OHAL dolaysıyla da isabetli-isabetsiz ya da haklı-haksız demeden görevden almalar, meslekten ihraçlar, tutuklamalar tam bir sindirme operasyonuna dönüştü.

Her yerde muhalif sesler önce kısıldı sonra da kesildi.

Bu da yetmedi iktidardan gelen her teklife "evet" demeye hazır, tek yanlı, taraflı yayın yapan, dalkavukluğu ideoloji edinmiş radyo ve televizyonlar için OHAL kararnamesi çıkarıldı.

"YSK'nın seçimlerde eşitliğe aykırı yayın yapan radyo ve televizyonlara ceza kesme yetkisi KHK ile" kaldırıldı.

Böylece iktidar lehine eşitsiz fiili bir durum daha yasal bir çerçeveye oturtulmuş oldu. 

Bahçeli'nin kulakları çınlasın!

Başkanlığı kim savunuyor?

Başkanlığı başından bu yana kendisine "başkan" denilen terör örgütünün bir numaralı ismi Öcalan savunuyor. Sırrı Süreyya'nın tabiriyle "Başkan APO" başkanlığı savunuyor.

Nitekim "Eş Başkanlık" söylemini terörün siyasi uzantısı olan HDP siyasete soktu. Türk halkı "Başkan, Eş Başkan" söylemlerini her şeyden önce PKK'lılardan duydu.

İmralı'dan sızan tutanaklardan şu sözler eli kanlı terör örgütü elebaşısına aittir: - "Öcalan: Başkanlık sistemi düşünülebilir. Biz Tayyip Bey'in başkanlığını destekleriz. Biz AKP ile bu temelde bir başkanlık ittifakına girebiliriz".

Öcalan'ın başkanlığı desteklemesinin nedeni de şudur: Eli kanlı terör elebaşısı birden fazla siyasi partinin oluşturduğu bir TBMM'yi "eyalet-federasyon-özerklik" vb. için ikna etmekten bir başkanı ikna etmenin çok daha kolay olduğunu düşünüyor.

Hayır diyenleri tek tipleştirip şeytanlaştırmak!
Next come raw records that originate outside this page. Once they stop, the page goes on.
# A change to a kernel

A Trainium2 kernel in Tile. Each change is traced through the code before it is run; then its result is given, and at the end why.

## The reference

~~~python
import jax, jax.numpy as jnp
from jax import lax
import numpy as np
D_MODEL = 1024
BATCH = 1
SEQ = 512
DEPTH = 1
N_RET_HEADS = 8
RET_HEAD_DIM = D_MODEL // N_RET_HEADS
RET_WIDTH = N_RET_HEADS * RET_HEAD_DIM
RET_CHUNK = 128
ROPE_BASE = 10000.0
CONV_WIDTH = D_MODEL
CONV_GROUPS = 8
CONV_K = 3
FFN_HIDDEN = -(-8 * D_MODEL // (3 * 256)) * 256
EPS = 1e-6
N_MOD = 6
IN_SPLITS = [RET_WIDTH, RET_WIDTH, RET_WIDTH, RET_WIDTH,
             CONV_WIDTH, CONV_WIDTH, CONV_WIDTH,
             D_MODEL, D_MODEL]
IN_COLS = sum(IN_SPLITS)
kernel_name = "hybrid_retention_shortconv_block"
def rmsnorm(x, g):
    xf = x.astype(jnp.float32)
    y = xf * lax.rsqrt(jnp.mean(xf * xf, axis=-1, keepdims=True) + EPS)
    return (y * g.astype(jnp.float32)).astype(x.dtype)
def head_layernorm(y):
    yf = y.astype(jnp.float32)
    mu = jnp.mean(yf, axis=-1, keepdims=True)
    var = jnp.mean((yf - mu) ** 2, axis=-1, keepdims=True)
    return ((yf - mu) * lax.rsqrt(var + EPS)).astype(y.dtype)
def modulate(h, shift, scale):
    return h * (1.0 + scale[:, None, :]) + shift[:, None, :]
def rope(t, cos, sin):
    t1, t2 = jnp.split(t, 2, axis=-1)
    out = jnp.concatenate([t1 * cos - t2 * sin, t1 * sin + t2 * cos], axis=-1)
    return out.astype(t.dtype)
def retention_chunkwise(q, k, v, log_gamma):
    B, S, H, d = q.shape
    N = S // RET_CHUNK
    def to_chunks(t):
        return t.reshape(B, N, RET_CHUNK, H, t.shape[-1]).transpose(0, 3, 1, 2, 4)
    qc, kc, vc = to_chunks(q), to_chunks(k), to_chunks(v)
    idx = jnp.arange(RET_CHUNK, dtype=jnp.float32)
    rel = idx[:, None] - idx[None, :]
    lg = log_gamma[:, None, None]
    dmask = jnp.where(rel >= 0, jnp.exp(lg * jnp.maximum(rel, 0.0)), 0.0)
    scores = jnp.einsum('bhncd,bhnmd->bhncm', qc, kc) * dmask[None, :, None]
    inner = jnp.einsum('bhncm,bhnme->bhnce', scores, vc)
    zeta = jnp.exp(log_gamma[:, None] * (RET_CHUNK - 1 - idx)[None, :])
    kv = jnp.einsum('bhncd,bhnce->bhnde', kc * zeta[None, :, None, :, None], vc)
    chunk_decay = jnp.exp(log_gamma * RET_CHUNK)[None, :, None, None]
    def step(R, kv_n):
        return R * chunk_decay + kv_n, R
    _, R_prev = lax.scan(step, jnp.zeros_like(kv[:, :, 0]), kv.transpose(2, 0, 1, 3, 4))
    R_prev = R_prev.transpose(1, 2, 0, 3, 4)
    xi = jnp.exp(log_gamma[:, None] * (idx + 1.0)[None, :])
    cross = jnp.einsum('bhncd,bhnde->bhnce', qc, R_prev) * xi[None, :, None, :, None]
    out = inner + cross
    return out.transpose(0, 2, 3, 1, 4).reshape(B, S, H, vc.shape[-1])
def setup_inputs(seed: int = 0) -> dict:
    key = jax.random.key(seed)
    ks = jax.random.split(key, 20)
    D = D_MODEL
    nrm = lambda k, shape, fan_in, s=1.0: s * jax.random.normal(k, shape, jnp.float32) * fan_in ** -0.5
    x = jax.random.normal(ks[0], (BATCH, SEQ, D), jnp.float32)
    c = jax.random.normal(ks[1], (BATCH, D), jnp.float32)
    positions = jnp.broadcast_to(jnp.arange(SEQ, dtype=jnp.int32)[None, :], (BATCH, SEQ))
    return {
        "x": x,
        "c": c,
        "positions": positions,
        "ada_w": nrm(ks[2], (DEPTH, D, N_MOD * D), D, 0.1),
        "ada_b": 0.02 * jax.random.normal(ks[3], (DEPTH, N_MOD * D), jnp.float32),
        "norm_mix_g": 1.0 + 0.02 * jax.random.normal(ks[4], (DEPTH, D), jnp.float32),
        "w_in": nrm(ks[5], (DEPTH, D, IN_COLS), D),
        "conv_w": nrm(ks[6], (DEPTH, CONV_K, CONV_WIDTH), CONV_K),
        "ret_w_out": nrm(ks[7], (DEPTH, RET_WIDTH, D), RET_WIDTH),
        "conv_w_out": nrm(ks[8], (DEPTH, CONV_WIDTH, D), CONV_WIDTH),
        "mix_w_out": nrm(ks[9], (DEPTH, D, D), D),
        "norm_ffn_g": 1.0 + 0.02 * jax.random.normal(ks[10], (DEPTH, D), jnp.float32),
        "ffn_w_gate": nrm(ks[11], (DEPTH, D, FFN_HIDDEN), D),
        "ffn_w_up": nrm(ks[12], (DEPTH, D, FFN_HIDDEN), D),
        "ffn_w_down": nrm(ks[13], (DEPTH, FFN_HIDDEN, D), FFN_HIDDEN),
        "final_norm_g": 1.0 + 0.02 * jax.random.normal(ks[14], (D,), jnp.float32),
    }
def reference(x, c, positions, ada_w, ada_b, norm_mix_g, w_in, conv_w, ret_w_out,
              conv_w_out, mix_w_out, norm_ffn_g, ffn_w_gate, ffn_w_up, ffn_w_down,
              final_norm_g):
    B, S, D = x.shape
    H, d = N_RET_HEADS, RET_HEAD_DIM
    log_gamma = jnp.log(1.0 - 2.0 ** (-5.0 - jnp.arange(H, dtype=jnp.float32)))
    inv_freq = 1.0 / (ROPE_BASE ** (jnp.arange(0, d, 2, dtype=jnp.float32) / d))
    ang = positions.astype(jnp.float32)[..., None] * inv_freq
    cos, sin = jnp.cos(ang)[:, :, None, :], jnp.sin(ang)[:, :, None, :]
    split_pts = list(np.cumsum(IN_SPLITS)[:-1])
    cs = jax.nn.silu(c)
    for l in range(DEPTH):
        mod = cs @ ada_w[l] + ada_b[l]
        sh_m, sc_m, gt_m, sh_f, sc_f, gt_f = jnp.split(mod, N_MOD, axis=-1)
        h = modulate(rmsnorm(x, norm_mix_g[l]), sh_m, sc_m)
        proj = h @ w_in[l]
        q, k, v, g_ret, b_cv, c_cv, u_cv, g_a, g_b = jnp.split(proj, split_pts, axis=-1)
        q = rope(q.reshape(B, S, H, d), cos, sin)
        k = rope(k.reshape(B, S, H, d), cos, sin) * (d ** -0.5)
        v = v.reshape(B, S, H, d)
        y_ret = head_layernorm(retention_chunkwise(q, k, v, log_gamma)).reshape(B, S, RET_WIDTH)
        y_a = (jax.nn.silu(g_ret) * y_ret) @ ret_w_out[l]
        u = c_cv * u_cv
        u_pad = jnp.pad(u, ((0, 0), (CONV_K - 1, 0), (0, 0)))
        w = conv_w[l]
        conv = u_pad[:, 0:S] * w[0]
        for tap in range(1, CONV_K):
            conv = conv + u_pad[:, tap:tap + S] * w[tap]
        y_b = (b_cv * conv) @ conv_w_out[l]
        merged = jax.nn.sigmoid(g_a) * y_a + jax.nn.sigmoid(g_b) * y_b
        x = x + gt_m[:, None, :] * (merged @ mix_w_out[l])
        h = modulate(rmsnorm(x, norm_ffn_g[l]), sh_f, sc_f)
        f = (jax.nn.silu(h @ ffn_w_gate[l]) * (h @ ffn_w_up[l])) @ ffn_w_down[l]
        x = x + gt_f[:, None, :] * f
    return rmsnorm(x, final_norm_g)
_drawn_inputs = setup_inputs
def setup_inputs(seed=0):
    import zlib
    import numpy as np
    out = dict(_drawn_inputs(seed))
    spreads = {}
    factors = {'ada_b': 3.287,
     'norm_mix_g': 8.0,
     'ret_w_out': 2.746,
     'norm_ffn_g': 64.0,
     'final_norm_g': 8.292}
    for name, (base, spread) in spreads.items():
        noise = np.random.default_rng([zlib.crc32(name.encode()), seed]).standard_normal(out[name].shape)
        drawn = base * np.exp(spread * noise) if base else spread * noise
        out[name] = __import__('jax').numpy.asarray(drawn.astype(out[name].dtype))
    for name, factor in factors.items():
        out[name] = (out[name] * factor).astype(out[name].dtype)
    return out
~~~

Başkanlık yanlıları daha doğrusu iktidar, tezlerini ucuz, uçuk ve ucu açık değerlendirmelere indirgeyerek savunmaya çalışıyor.
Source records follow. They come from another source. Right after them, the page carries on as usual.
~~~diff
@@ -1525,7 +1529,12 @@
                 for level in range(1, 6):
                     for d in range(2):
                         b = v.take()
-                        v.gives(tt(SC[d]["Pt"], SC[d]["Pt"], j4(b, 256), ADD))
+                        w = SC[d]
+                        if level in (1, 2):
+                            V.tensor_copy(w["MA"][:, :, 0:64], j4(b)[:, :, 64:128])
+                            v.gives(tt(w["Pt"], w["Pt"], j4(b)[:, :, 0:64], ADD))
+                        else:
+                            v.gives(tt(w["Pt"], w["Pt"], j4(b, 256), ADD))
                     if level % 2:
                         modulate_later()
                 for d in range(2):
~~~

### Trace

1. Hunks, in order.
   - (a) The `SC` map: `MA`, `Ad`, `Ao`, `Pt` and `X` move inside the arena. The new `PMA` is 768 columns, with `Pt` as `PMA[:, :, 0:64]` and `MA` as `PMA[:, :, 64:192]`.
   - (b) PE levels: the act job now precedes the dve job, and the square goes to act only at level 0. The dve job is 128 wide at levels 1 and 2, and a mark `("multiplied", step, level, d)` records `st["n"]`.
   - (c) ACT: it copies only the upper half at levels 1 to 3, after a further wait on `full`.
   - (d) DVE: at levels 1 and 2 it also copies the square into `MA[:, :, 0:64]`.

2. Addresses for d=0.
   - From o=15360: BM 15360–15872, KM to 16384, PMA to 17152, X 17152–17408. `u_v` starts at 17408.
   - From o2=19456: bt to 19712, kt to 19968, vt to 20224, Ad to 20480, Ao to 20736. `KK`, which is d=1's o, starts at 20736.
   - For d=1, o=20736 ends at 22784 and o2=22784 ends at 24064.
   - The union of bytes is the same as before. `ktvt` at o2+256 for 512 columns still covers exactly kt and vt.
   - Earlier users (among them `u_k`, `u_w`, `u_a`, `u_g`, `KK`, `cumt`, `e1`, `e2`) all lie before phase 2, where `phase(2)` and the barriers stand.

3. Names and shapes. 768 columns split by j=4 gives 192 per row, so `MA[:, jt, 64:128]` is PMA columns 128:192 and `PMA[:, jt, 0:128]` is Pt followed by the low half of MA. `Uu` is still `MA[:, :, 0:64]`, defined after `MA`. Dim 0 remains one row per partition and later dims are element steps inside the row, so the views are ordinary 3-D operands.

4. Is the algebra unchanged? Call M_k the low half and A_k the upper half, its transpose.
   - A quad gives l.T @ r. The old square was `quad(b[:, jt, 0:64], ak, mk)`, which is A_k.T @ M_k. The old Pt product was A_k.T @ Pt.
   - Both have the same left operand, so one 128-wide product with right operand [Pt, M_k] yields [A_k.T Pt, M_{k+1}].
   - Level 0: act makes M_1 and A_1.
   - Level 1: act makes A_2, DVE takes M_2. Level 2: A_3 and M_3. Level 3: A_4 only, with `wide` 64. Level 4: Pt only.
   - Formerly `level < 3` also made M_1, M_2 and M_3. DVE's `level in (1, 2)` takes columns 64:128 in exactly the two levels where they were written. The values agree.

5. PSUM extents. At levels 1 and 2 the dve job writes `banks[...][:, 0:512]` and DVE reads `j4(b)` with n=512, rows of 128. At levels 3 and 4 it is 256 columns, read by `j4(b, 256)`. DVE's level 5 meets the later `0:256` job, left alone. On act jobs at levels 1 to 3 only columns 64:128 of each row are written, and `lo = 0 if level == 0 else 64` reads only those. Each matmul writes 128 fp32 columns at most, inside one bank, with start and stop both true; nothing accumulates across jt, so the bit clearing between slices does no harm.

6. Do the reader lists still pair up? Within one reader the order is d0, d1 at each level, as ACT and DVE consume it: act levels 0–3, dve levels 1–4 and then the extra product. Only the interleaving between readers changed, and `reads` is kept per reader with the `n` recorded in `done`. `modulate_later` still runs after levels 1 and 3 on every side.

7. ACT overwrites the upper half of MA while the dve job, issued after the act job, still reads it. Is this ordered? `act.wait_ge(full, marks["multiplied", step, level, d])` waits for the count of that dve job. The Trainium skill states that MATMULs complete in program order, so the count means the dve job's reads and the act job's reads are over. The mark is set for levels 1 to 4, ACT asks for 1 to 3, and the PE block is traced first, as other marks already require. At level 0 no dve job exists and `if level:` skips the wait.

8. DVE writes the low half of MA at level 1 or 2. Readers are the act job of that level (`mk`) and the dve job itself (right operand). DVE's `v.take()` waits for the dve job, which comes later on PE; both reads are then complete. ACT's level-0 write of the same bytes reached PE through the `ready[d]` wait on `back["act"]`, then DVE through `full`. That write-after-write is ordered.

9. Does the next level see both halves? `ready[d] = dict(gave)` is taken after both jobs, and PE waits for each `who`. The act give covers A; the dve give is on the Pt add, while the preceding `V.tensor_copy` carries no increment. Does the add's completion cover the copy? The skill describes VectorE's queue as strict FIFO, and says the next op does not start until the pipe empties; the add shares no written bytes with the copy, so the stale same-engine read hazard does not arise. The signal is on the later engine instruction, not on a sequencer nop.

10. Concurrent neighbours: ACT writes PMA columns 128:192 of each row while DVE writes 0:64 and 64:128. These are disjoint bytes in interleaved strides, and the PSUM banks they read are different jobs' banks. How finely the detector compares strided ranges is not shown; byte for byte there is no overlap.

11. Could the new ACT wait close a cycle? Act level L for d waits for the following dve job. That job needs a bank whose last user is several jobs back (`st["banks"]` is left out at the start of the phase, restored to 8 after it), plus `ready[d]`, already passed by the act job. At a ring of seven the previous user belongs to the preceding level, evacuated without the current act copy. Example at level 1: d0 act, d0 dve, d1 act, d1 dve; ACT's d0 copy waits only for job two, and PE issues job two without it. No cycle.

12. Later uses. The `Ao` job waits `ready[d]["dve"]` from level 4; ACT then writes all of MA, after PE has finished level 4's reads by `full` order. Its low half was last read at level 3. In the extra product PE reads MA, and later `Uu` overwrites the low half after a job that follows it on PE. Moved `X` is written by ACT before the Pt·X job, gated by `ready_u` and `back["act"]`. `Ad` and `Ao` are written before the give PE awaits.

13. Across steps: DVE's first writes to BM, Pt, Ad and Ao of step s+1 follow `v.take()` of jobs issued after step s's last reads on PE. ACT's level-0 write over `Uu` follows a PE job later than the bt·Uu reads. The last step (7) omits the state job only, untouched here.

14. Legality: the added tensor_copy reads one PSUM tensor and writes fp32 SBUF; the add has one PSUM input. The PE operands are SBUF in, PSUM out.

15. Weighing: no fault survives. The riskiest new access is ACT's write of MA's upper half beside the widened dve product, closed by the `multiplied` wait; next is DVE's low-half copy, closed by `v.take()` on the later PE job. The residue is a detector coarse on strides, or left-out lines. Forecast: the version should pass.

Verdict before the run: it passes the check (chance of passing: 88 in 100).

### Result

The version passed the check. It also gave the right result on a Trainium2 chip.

PKK-HDP-FETÖ vb. terör örgütlerinin başkanlıkla ilgili olarak yaptıkları taktik çıkışları esas alarak başkanlığa hayır diyenlerin tamamını bir arada göstermeye çalışıyorlar.

"Hayır" diyenleri tek tipleştirip şeytanlaştırıyorlar.

İktidar dalkavukları farkında olmayarak FETÖ-DEAŞ ve PKK'nın CIA mahfillerinde kurguladığı kutuplaştırma projesinin içine doğru Türkiye'yi yuvarlıyorlar.

Toplumsal sözleşme olan Anayasa -darbe dönemleri hariç- ilk kez toplumun bir kesimiyle yapılıyor. Bir kesimin yaptığı ve toplumun tamamına "evet de" diye dayattığı bu anayasal değişikliğin toplumdan onay almasından daha çok sürdürülebilir olması önemlidir.

OHAL şartlarında, baskı ve KHK'larla biçimlendirilen kampanyalar altında, salt çoğunlukla elde edilecek bir referandum sonucu sürdürülebilir olmayacaktır.

Onlarca dayatma ve baskının bumerang etkisi yapması ve ters tepmesi sürpriz olmayacaktır. Bizden uyarması!